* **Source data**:
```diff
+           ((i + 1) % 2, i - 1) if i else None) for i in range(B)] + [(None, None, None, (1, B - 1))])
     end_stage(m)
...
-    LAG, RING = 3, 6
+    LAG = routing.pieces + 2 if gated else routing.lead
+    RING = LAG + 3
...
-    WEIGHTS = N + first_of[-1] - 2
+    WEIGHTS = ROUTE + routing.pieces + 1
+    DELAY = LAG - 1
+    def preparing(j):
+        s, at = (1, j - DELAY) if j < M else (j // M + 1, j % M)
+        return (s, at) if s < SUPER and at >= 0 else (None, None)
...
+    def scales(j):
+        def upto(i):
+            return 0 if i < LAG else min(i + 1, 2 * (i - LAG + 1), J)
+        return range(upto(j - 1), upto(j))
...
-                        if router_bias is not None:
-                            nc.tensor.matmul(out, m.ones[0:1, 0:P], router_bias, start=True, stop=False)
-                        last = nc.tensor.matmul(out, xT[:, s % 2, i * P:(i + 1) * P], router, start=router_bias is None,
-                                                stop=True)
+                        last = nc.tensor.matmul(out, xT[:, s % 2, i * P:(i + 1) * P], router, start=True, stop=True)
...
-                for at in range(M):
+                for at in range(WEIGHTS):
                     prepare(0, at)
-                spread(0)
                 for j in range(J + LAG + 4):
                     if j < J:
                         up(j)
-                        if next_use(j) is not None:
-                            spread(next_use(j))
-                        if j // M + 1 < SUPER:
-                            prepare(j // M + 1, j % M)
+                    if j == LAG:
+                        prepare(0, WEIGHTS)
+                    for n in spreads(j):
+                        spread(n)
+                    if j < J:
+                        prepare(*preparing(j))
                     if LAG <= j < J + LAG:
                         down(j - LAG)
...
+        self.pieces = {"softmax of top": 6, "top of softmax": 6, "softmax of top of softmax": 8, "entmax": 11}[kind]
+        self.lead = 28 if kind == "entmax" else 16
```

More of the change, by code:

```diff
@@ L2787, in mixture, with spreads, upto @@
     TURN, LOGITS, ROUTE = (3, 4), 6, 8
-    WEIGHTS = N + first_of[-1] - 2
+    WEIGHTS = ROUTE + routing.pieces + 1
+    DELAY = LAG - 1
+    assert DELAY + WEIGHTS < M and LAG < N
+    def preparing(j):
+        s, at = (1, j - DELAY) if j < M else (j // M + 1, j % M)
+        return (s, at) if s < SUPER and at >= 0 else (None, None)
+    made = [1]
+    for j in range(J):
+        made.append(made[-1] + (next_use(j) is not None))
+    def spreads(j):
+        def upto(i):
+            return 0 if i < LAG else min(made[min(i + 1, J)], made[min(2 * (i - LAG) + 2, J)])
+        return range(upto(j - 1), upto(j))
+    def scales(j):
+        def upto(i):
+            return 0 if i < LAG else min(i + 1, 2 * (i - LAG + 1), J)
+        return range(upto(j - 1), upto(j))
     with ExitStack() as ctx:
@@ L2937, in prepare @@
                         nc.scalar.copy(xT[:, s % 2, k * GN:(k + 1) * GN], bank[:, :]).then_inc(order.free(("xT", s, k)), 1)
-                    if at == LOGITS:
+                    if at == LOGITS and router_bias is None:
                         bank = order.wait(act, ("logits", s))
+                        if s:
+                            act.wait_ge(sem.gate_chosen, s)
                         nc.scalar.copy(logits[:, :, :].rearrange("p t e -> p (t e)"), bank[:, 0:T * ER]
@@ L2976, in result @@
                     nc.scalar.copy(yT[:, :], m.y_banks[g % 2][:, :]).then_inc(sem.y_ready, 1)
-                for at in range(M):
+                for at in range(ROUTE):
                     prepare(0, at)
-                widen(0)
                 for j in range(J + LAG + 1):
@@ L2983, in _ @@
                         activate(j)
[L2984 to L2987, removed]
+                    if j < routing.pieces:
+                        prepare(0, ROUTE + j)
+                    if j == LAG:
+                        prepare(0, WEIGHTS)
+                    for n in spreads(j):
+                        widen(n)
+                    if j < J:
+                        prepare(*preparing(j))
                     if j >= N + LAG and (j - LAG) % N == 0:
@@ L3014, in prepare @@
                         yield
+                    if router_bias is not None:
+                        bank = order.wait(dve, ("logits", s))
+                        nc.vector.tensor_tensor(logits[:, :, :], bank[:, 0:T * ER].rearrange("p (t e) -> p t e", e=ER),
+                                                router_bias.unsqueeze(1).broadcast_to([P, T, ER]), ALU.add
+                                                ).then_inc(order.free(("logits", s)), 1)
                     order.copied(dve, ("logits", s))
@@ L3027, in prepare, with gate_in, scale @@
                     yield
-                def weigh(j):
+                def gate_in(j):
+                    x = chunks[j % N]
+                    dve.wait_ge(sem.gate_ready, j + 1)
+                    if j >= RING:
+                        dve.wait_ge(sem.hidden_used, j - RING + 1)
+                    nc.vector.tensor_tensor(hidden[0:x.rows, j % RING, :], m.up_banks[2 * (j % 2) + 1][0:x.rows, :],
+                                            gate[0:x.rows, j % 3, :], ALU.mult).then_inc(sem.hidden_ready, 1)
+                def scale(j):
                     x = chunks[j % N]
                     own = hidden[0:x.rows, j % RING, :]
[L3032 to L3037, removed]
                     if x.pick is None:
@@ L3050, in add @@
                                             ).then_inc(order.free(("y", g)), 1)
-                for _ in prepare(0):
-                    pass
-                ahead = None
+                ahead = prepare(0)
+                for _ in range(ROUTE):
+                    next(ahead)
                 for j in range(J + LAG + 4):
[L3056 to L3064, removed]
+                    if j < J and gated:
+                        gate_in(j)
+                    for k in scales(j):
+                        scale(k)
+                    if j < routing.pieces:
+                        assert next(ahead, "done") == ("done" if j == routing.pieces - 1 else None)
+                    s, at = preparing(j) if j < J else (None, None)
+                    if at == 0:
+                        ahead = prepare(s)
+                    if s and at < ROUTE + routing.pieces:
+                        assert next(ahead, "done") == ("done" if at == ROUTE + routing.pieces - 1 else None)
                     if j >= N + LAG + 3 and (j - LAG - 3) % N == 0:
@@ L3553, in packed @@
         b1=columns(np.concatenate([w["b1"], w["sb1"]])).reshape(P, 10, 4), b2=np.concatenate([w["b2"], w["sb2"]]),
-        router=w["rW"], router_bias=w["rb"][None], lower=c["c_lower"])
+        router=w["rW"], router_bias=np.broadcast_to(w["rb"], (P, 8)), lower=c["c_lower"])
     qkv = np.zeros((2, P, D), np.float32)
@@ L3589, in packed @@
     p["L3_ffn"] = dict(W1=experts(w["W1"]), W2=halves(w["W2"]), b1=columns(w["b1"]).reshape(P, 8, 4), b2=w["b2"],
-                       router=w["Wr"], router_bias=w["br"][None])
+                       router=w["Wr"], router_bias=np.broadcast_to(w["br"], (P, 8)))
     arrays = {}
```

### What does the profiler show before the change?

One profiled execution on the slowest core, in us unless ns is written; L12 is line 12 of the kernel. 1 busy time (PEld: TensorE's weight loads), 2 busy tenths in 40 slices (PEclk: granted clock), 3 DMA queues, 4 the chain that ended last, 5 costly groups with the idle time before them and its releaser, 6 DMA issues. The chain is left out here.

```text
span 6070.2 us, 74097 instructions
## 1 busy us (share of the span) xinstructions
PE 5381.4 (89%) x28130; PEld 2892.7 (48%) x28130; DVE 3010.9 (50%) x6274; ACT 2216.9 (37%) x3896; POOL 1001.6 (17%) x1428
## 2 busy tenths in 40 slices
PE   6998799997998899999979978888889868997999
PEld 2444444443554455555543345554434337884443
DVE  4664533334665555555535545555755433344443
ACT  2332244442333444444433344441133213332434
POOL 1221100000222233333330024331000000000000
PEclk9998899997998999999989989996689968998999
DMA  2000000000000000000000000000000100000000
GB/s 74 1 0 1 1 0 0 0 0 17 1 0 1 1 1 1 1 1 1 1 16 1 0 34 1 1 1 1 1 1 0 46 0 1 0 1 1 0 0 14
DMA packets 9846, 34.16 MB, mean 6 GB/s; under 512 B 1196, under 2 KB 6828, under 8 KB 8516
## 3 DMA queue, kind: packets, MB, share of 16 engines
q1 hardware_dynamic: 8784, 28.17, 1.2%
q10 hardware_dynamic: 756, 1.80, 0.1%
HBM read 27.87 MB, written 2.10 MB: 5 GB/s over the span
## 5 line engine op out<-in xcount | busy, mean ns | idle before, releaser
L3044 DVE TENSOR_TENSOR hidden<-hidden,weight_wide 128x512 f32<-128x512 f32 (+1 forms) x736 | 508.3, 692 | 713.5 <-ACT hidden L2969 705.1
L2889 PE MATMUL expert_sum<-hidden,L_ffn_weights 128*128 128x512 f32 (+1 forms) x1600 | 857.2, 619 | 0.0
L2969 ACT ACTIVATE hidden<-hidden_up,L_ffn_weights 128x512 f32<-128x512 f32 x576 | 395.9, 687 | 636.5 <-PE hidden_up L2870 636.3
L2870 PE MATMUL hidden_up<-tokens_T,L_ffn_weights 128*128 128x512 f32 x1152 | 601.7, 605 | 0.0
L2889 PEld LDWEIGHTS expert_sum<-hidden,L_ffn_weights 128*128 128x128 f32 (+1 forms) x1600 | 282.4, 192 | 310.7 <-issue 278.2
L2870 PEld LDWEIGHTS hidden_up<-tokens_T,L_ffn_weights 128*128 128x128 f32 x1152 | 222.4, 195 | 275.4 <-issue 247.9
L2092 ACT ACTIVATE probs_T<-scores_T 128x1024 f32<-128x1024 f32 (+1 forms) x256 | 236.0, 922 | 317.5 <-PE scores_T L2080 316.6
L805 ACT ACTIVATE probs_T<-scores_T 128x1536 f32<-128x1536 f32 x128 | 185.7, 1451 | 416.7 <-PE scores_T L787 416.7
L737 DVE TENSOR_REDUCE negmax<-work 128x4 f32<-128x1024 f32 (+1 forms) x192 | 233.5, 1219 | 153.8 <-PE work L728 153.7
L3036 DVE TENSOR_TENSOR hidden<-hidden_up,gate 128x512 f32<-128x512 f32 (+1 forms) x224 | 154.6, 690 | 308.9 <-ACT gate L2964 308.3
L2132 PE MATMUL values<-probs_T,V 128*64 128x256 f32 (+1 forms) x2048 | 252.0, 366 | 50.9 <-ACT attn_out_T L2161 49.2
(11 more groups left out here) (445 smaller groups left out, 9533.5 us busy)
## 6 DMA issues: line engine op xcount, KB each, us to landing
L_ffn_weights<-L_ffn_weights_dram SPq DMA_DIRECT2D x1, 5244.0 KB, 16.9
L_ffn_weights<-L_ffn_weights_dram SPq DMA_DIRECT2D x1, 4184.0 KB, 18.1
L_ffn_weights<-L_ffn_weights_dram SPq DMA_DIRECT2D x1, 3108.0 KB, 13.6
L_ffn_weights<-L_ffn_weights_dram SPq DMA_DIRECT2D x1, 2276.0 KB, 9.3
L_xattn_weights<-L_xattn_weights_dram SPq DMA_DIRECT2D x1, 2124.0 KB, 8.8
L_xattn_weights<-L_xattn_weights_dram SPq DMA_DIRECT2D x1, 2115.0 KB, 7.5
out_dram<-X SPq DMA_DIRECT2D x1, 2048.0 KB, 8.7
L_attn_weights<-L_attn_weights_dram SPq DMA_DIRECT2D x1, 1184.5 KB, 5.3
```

* **WORK TO COMPLETE**: Across all the records above, find each line with "rearrange" in it and copy it.

* **WRITTEN SOLUTION**:
                         nc.scalar.copy(logits[:, :, :].rearrange("p t e -> p (t e)"), bank[:, 0:T * ER]
+                        nc.vector.tensor_tensor(logits[:, :, :], bank[:, 0:T * ER].rearrange("p (t e) -> p t e", e=ER),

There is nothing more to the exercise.